Description of the task: Stopping right after the line with "L0_attn_conv_w: bfloat16 [8192, 4]", please reproduce the material below exactly from its first line.

Supplied entries:
Start of Block

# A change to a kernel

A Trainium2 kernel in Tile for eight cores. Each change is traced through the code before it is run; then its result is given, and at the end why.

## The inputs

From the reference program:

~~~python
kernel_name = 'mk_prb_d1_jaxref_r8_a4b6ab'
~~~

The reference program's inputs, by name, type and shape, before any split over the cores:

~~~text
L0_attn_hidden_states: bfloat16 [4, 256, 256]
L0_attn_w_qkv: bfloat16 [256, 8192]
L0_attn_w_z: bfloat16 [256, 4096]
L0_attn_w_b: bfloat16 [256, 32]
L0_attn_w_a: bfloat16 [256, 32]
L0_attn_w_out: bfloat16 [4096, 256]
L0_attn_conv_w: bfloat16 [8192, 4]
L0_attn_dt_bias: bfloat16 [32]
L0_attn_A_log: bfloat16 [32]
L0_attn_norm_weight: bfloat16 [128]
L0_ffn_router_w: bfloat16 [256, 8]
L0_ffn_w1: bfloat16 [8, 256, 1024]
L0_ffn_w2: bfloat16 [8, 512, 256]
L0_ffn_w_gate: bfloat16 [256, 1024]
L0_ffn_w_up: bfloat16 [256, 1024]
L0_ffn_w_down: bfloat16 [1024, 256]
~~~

End of Block

Answer for the task:
# A change to a kernel

A Trainium2 kernel in Tile for eight cores. Each change is traced through the code before it is run; then its result is given, and at the end why.

## The inputs

From the reference program:

~~~python
kernel_name = 'mk_prb_d1_jaxref_r8_a4b6ab'
~~~

The reference program's inputs, by name, type and shape, before any split over the cores:

~~~text
L0_attn_hidden_states: bfloat16 [4, 256, 256]
L0_attn_w_qkv: bfloat16 [256, 8192]
L0_attn_w_z: bfloat16 [256, 4096]
L0_attn_w_b: bfloat16 [256, 32]
L0_attn_w_a: bfloat16 [256, 32]
L0_attn_w_out: bfloat16 [4096, 256]
L0_attn_conv_w: bfloat16 [8192, 4]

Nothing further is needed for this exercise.